Günümüze dek “Kadın” ve “Erkek” kodlamalarının bilincimizdeki-yaşamımızdaki değişimi noktasında çok yol katedilmiş olmasına rağmen, bu kodlamalar tıpkı bin yıl öncesindeki gibi ısrarla devredilir. İnsanlık tarihi, bilinçli yaşadığı yüzlerce yılı ardında bırakmıştır. Ancak bu kodlamalar bırakalım devletler ve yasaları, bizim en ileri saflarımızda dahi hâlâ korunmaktadır. Ve önce kendi içimizde istikrarlı, keskin, acımasız bir mücadele göze alınıncaya dek bu kodlamaları “Kadın”ın tek taraflı olarak eritmesi ve yok etmesi imkânsızdır.

Bu kodlamaların tarihler boyunca nasıl muhafaz edildiğinin en iyi izlerini edebi eserler taşır.

Şimdi bu izlerle bir yolculuğa çıkmayı deneyelim. Yolculuğumuza Orta Çağ ile başlayalım.
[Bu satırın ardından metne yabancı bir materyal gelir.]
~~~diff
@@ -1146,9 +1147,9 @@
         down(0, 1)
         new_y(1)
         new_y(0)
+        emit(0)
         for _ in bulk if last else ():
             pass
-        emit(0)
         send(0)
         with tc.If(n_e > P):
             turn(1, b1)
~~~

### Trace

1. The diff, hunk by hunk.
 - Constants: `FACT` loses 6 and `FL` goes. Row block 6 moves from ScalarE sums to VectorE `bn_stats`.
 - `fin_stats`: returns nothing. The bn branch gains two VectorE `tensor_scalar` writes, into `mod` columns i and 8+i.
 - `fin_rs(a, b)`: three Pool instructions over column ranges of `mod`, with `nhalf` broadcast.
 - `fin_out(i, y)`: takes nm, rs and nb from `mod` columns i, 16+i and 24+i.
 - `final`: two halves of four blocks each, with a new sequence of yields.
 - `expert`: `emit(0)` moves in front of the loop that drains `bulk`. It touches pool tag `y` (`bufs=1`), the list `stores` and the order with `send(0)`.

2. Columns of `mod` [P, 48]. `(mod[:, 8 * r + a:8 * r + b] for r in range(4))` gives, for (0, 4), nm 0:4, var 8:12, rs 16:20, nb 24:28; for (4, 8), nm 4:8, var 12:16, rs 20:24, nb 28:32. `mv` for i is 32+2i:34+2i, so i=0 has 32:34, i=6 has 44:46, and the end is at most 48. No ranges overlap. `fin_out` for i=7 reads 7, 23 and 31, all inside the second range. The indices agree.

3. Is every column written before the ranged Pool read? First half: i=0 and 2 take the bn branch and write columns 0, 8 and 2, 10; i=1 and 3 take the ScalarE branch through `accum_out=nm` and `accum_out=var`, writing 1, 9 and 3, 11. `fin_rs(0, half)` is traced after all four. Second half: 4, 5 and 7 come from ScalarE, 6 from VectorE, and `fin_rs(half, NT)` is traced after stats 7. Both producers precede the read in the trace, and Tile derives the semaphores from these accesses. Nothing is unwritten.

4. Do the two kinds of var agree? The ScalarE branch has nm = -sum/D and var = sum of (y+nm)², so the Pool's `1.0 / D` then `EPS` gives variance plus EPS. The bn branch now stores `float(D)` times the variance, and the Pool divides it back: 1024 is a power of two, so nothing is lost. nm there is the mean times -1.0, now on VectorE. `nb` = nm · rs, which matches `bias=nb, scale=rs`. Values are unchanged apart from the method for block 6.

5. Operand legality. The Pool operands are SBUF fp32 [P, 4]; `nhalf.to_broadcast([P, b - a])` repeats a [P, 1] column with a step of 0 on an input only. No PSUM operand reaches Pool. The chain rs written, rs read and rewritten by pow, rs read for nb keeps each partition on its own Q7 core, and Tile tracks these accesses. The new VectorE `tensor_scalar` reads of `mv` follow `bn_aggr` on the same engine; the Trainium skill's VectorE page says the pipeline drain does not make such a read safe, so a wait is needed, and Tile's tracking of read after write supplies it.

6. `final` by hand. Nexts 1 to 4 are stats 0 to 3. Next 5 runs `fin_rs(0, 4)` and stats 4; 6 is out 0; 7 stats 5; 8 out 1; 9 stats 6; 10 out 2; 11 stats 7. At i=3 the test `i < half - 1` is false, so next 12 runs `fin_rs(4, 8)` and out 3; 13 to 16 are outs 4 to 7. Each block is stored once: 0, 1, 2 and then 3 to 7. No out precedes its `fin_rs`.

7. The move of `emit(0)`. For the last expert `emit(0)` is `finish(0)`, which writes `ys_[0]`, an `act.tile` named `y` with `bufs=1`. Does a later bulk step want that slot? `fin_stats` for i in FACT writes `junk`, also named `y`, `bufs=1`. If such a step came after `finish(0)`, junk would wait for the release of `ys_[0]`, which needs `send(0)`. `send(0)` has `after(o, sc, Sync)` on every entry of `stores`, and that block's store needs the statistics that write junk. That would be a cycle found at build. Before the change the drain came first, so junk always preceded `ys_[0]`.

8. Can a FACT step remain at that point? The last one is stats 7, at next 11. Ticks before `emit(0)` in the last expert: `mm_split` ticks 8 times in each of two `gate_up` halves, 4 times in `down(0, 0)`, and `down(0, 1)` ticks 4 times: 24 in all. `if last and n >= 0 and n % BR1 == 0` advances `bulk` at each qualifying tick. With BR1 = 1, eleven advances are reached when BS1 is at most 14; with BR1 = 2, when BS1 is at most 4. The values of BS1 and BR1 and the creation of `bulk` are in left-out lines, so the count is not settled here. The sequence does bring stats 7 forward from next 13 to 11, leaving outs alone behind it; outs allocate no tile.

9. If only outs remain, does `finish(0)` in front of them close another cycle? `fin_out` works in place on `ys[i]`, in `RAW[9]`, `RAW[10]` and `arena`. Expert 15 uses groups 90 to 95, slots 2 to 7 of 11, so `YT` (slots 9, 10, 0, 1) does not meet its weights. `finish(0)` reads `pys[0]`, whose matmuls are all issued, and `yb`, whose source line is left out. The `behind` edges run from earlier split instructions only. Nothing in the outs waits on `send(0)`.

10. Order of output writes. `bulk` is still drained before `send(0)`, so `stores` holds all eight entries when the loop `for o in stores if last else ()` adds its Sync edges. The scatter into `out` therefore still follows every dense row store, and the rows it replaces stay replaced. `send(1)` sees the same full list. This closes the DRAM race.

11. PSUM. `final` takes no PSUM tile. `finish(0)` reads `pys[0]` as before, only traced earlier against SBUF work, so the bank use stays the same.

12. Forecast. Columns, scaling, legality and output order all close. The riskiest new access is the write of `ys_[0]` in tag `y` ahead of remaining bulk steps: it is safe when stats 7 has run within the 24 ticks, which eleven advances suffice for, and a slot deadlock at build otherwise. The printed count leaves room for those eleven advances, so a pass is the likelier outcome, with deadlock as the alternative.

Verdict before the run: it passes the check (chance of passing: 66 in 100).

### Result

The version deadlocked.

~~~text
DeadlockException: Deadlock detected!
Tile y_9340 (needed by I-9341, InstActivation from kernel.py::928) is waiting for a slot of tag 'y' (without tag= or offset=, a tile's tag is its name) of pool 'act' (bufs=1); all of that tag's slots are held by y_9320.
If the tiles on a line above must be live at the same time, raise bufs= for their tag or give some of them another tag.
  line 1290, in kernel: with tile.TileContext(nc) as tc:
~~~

Biz iz sürdükçe, hep onları silmeye çalışanlar da olacak. İzleri silmeye çalışanlar oldukça, hep iz sürmeye devam edenler de olacak. Israrla ve coşkuyla kalalım...

*Bu yazı; Güney Kültür-Sanat-Edebiyat Dergisi, Ocak-Şubat-Mart 2022 tarihli 99. sayısında, Hiltrud Gnüg ve Renate Möhrmann tarafından yayınlanan, ‘Kadınlar Edebiyat Tarih, Orta Çağ’dan günümüze yazan kadınlar’ adlı kitaptan ilgili bölümlerin çevirileriyle birlikte yayınlanmıştır.